Azriel et Elanora étaient assis côte à côte dans le canapé du salon et écoutaient avec attention leur fille expliquer le réel motif de sa venue. Tristan, que les quelques heures de sommeil avaient remis d'applomb, observait la scène d'un regard alerte. Un verre d'alcool à la main, il faisait des allers-retours derrière le siège qu'occupait son âme-sœur, pensif.
- Cela explique votre état, Tristan, déclara l'Alpha lorsque sa fille eut terminé. Je me demandais bien ce qui avait pu vous arriver. Mais dites-moi, que pouvez-vous nous dire sur cet homme ?
Le jeune homme interrompit ses pas et se tourna vers lui.
- Peu de choses, j'en ai peur. Il a la cinquantaine passée, à en juger par son allure, il a fait l'armée. Il est allemand, je crois, et semble s'intéresser de près aux loups-garous.

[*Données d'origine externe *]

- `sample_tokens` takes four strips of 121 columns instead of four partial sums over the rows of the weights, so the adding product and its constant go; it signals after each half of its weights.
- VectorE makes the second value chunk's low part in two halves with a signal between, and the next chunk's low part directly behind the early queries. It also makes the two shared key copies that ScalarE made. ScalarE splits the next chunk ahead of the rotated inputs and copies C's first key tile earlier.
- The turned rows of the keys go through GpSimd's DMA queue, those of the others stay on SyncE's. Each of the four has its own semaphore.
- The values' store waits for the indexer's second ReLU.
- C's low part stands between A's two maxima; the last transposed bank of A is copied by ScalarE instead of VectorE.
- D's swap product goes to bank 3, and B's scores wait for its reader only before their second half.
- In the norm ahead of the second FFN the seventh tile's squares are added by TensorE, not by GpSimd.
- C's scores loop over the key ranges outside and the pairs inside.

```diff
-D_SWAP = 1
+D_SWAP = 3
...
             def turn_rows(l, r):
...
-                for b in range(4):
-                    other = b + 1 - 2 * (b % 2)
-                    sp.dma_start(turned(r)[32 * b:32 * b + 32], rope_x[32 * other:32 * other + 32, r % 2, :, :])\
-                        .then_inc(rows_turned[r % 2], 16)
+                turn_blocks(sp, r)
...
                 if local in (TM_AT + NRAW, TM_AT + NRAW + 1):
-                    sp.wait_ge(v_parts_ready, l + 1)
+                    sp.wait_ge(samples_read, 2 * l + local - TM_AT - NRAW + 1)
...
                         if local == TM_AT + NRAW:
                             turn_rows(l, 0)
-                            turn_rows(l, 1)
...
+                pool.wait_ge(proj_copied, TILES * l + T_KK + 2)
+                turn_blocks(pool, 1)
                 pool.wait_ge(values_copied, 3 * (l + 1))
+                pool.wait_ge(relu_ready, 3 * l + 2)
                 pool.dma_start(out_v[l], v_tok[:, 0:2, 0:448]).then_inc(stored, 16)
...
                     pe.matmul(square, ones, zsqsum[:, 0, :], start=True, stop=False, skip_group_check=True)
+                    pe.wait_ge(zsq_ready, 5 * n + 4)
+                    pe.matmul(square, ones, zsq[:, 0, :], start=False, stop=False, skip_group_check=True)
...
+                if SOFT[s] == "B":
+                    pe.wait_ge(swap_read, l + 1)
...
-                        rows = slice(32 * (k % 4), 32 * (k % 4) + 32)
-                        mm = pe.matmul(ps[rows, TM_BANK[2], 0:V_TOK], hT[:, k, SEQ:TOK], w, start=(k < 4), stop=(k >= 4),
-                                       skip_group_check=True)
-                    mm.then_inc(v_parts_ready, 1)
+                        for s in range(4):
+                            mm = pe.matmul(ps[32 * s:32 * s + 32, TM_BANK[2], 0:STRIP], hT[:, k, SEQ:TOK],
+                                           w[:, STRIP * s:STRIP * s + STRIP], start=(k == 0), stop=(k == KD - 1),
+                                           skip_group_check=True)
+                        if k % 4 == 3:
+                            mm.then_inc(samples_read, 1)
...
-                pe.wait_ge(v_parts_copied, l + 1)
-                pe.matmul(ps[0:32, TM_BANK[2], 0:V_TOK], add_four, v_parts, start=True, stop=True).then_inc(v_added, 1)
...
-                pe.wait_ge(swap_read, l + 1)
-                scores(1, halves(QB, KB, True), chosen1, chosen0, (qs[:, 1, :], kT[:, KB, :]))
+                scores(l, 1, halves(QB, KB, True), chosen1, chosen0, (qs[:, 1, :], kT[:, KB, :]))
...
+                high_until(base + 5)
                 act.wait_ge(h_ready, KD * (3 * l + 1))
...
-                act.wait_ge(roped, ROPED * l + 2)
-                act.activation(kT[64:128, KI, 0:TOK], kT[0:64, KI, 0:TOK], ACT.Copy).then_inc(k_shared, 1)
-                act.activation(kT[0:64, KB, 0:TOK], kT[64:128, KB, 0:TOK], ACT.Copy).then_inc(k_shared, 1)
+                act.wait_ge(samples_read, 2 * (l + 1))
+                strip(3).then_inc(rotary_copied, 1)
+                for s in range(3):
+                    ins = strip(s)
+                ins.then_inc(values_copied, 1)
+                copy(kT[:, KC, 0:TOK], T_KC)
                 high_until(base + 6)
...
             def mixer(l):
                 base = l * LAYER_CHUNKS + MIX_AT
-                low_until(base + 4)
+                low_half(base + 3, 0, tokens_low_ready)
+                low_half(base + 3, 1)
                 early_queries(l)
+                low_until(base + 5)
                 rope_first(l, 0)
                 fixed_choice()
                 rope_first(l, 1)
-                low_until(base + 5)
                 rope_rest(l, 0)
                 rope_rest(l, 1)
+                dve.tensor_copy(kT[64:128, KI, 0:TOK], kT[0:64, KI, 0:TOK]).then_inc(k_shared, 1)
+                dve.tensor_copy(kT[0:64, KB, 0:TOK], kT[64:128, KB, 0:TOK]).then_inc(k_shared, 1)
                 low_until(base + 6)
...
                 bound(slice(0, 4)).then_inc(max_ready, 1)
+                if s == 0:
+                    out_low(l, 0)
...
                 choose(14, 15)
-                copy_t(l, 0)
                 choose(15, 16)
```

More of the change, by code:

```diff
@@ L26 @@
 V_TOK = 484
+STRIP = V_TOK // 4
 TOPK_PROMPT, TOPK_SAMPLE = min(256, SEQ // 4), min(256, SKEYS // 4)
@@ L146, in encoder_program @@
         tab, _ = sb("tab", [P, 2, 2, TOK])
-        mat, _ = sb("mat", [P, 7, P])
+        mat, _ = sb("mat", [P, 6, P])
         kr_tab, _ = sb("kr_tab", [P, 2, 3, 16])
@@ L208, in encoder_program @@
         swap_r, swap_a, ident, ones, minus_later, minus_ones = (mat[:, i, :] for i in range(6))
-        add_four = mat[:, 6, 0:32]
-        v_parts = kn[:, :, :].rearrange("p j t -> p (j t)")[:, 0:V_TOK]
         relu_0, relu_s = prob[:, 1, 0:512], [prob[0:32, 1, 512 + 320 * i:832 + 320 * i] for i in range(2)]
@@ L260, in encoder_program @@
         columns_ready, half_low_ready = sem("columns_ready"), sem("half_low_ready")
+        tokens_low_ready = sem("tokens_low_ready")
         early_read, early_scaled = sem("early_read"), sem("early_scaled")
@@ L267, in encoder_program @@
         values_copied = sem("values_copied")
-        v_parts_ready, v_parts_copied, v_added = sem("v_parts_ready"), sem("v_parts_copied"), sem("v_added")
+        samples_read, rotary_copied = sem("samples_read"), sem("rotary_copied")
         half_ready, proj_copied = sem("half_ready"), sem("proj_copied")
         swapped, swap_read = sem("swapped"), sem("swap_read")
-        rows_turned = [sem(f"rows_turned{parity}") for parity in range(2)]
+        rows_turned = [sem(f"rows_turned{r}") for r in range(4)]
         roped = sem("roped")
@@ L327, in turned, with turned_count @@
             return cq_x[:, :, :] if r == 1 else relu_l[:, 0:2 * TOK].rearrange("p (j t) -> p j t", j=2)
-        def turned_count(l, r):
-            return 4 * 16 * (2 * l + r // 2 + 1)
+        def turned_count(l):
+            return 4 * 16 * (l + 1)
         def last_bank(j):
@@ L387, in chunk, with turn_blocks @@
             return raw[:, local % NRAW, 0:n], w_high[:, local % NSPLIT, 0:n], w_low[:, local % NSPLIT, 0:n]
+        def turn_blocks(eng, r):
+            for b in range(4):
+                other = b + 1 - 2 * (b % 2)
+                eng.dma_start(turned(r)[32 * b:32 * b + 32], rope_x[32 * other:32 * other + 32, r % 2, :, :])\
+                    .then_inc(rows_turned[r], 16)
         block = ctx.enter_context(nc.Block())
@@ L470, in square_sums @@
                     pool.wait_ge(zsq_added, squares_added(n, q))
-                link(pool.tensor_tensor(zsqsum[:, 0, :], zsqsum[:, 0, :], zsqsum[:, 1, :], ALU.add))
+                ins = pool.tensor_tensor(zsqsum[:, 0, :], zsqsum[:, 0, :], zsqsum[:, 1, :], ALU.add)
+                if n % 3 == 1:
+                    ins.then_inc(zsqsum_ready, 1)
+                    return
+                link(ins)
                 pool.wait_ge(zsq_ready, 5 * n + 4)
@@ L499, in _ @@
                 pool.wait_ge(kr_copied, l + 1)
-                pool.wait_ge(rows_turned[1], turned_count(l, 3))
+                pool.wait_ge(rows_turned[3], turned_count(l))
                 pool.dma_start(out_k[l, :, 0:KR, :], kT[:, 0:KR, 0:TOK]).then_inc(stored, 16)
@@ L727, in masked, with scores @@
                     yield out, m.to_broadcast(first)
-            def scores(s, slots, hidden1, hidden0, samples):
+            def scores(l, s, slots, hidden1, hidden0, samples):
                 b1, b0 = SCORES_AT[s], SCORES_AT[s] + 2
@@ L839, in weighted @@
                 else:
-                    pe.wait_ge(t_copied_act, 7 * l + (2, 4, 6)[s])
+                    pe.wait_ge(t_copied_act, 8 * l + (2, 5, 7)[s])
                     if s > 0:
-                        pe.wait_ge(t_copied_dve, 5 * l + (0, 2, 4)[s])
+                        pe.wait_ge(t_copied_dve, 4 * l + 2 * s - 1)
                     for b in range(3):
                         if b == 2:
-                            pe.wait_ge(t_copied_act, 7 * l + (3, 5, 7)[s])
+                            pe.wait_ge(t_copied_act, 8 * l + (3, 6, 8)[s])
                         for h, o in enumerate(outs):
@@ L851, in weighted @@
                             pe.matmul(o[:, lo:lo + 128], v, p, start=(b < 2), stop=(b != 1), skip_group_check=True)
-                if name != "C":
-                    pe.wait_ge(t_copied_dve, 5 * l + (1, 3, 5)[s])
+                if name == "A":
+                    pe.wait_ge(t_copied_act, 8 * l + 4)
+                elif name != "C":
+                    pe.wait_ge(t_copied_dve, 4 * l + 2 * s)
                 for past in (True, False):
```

Il donna les informations tel quel, sans prendre la peine de les organiser. Tout pouvait être utile, pensa-t-il, même les petites intuitions. Un silence emplit la pièce, chacun réfléchissant à la situation. Tristan ressentit une culpabilité qui n'était pas la sienne, et il s'accroupit près d'Alexandra, posant une main réconfortante sur sa joue.
- Ce n'est pas ta faute, mon cœur. Tu ne peux pas t'en vouloir de l'avoir épargné.
Alexandra pressa sa joue contre la paume de Tristan. Ce simple contact de son âme-sœur regonfla son cœur.
- Il a raison, affirma la Luna, ne te blâmes pas. Cependant, cet homme reste dans la nature en possession d'une information inestimable. Que devons-nous faire, Azriel ?
L'Alpha ne semblait pas écouter. Il était perdu dans ses pensées, son regard lointain suivant le mouvement circulaire de la vodka qui tournayait dans son verre. Il se carressait la mâchoire pensivement, les sourcils froncés.
- Je ne suis pas sûr, finit-il par murmurer. Nous lancer à sa poursuite pourrait nous mener droit dans un piège. Mais ne rien faire nous exposerait à un danger encore plus grand.
Puis, il se leva, comme revenu dans le monde des vivants, et se dirigea vers la porte. Son pas était assuré, il s'était débarrasser de tous ses doutes.
- Je vais prévenir le Conseil. Cette décision ne nous revient pas. Tous les loups-garous sont concernés.